FBR cuts Islamabad property valuation rates by up to 35%

FBR cuts Islamabad property valuation rates by up to 35%

The Federal Board of Revenue (FBR) has declared a substantial decrease in property valuation in Islamabad, reducing official rates by 30 to 35 percent across various residential and commercial categories.

The updated valuation tables were released via a notification on Thursday, indicating a significant change in the pricing structure of the capital’s real estate market.

This adjustment impacts both constructed properties and plots in numerous sectors, although some key commercial areas largely maintain their previous valuation standards.

According to the new framework, the valuation rate for residential and commercial superstructures that are up to five years old in the older sectors of Islamabad has been decreased from Rs3,000 to Rs2,500 per square foot.

For buildings that are older than five years, the rate has been reduced from Rs1,500 to Rs1,200 per square foot. These changes represent a comprehensive correction in the official property prices used for taxation and transaction purposes.

In rural Islamabad, the valuation by FBR will still be determined by rates announced by the Additional Deputy Commissioner (Revenue) or District Collector, as per the notification dated July 1, 2025, leaving those regions unaffected by the recent changes.

The revised valuation tables indicate significant reductions across developing and mid-range sectors.

In B-17 and C-14, possession-based residential plots have decreased from Rs30,000 to Rs21,000 per square yard, while non-possession plots in B-17 have been lowered from Rs15,000 to Rs10,500. In C-15, rates have been reduced from Rs25,000 to Rs17,500 per square yard, and in C-16 from Rs20,000 to Rs14,000.

Rates of residential plots drop across Islamabad

D-12 has experienced a significant change, with the price of constructed residential flats decreasing from Rs15,000 to approximately Rs10,500 per square foot. In the same area, the value of commercial constructed properties is now around Rs17,500 per square foot.

Meanwhile, in D-13, the rates for residential plots have dropped from Rs16,000 to Rs11,200 per square yard. In the G-series sectors, G-13 has seen a decline from Rs100,000 to Rs70,000 per square yard.

G-14 is currently priced between Rs35,000 and Rs63,000, while G-15 ranges from Rs7,000 to Rs17,500. G-16 is valued between Rs6,000 and Rs10,500, and G-17 has decreased from Rs25,000 to Rs17,500 per square yard.

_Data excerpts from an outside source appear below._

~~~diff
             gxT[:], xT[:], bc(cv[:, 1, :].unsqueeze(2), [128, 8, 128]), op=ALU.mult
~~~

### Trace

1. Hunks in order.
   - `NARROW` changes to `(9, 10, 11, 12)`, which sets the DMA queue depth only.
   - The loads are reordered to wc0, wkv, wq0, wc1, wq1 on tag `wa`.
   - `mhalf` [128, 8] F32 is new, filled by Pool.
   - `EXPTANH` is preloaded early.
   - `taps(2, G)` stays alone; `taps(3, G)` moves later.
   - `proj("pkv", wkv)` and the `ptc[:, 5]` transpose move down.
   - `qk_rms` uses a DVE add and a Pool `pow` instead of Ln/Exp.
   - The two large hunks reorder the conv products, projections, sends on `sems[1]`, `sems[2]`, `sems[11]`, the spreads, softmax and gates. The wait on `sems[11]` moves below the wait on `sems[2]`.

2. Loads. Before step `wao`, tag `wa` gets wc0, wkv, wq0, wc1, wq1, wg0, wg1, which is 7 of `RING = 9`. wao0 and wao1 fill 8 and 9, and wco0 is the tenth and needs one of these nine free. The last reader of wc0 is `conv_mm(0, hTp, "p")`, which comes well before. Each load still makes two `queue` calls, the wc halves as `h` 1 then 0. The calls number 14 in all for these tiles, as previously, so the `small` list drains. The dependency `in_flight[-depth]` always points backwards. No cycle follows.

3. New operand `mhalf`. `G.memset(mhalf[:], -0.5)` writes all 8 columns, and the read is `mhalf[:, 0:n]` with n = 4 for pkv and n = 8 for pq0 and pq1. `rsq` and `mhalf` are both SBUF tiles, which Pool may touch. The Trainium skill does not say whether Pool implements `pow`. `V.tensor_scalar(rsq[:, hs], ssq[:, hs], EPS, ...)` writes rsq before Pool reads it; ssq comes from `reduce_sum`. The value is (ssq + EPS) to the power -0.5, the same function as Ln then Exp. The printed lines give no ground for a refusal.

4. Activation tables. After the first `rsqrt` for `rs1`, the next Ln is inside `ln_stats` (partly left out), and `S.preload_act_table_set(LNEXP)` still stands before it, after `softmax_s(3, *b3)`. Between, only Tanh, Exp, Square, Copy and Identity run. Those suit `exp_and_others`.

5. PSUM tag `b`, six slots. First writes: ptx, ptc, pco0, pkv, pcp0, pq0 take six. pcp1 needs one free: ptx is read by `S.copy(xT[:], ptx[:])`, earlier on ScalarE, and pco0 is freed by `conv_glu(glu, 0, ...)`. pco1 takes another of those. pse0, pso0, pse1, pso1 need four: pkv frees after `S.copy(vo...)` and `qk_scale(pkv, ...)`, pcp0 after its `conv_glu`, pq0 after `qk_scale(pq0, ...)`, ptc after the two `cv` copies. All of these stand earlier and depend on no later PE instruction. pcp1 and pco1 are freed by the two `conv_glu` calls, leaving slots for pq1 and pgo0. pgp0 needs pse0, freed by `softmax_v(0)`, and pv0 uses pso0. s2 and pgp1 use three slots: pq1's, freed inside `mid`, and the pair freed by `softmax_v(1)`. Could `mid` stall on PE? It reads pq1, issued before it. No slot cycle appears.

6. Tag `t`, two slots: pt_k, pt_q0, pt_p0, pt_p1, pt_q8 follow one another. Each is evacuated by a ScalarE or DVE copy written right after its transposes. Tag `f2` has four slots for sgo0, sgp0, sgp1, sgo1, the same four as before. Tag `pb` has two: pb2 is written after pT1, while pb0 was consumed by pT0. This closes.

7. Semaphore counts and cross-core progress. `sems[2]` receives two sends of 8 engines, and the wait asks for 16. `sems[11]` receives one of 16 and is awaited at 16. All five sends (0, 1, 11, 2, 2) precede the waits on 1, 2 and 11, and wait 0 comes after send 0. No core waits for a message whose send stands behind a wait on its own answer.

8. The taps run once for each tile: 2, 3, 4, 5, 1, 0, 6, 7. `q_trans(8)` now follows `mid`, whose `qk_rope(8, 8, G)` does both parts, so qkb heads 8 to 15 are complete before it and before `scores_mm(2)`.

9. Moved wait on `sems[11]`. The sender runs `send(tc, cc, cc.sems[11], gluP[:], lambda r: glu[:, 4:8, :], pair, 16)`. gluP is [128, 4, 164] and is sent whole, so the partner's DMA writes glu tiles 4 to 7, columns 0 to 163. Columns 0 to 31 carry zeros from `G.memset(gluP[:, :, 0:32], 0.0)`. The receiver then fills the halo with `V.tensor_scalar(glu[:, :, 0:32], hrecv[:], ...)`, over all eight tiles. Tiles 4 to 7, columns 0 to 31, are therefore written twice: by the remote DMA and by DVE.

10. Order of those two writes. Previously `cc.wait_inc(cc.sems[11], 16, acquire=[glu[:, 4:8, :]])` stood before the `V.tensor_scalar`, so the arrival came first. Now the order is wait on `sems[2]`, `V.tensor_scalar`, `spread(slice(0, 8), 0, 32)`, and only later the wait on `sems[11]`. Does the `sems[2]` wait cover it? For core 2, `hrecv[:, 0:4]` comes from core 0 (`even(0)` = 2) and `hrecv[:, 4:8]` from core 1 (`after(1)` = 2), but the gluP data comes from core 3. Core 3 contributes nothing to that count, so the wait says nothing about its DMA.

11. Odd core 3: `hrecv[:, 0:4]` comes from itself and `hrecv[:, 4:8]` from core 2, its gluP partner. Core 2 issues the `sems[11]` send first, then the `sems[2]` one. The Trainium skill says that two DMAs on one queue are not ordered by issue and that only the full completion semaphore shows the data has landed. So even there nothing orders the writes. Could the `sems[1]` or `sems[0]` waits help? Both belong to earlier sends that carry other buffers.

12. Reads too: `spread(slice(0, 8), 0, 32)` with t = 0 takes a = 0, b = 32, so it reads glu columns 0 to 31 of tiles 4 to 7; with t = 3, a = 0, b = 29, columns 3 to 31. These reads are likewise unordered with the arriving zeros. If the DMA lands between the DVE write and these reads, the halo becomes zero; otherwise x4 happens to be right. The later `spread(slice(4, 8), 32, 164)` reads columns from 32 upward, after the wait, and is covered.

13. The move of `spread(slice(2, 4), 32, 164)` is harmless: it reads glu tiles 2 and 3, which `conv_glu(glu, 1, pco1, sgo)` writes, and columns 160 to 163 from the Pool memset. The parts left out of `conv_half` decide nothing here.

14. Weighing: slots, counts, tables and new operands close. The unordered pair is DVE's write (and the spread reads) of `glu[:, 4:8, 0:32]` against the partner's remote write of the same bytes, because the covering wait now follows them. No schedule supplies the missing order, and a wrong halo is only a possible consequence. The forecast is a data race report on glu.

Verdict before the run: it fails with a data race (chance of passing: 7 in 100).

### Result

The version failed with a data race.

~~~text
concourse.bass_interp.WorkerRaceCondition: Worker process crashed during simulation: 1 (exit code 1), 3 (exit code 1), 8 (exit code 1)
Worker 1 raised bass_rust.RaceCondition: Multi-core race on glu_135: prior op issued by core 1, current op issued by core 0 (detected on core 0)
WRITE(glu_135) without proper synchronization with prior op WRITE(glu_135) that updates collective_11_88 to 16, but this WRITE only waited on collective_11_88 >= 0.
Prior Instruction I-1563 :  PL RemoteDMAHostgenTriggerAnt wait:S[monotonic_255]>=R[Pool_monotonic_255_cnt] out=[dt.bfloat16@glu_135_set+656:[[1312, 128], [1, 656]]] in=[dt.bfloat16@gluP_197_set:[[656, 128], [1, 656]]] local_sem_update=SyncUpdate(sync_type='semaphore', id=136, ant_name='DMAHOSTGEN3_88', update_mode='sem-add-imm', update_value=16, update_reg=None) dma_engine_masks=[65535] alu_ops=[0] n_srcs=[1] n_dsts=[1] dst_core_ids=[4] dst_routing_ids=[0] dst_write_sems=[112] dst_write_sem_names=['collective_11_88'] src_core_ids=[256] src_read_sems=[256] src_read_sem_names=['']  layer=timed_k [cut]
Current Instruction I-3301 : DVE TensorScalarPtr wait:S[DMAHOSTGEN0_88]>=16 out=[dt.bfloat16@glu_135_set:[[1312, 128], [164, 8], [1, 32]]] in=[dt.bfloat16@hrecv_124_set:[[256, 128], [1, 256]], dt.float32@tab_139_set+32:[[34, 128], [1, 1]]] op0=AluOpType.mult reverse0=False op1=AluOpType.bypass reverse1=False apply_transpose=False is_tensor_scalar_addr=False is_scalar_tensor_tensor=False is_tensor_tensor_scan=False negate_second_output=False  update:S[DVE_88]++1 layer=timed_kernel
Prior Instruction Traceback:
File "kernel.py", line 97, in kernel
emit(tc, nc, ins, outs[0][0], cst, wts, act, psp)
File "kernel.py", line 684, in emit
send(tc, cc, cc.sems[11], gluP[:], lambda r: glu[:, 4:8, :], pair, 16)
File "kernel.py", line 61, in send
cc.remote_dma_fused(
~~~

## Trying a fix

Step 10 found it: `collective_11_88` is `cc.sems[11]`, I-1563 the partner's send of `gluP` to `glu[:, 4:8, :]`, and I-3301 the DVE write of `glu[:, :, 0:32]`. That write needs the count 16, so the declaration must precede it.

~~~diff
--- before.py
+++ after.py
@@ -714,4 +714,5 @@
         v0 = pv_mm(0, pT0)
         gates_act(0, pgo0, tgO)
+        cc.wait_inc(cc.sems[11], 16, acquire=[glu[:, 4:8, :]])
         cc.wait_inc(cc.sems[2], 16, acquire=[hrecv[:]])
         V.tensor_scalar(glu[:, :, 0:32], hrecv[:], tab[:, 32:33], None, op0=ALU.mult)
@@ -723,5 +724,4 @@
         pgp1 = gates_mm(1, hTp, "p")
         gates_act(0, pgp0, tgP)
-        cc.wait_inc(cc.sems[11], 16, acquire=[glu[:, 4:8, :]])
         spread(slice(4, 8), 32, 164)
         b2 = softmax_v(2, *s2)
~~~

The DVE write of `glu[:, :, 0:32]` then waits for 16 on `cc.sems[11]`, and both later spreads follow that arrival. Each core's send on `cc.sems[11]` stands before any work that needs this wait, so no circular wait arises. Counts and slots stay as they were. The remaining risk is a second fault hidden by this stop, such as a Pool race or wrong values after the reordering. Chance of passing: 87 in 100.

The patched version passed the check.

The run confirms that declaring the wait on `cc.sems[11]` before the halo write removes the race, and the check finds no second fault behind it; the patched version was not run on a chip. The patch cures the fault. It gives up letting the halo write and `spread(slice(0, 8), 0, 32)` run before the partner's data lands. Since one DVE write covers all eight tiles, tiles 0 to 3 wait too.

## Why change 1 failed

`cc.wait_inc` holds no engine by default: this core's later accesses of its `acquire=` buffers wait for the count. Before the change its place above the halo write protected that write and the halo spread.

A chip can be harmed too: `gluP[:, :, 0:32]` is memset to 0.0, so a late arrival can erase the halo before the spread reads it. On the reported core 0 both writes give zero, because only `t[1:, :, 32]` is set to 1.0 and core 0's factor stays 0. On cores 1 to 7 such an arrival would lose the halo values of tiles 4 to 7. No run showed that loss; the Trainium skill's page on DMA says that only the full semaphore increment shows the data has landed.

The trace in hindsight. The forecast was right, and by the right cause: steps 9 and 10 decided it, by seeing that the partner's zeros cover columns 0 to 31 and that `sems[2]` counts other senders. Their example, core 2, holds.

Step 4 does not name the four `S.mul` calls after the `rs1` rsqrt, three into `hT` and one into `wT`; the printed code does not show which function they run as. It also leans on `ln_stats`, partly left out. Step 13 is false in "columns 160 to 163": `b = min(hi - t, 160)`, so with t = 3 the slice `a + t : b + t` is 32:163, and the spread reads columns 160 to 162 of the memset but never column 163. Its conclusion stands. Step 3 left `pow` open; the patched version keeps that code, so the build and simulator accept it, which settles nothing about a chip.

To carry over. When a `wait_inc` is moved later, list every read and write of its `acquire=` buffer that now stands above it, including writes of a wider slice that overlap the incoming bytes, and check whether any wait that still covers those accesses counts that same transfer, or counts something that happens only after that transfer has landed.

The reductions also affect several key residential areas. Margalla Town has fallen from Rs55,000 to Rs38,500 per square yard, Chak Shahzad from Rs50,000 to Rs35,000, and Banigala from Rs35,000 to Rs24,500.

Additionally, Park View has been adjusted downward to Rs24,500 per square yard. In more upscale sectors, valuation standards remain relatively high.

In E-7, residential plots are priced at Rs225,000 per square yard, while constructed commercial properties are valued between Rs10,000 and Rs100,000 per square foot. In E-11, rates vary from Rs70,000 to Rs100,000 per square yard, and E-12 is set at Rs39,200 per square yard.

Commercial centers exhibit mixed trends. In the Blue Area along Jinnah Avenue, constructed flats are priced at Rs100,000 per square foot.

On Fazl-e-Haq Road, rates fluctuate between Rs8,000 and Rs50,000 per square foot.

Meanwhile, valuations in the New Blue Area and sectors G-9, F-9, G-8, and F-8 largely remain stable, ranging from Rs40,000 to Rs150,000 per square foot.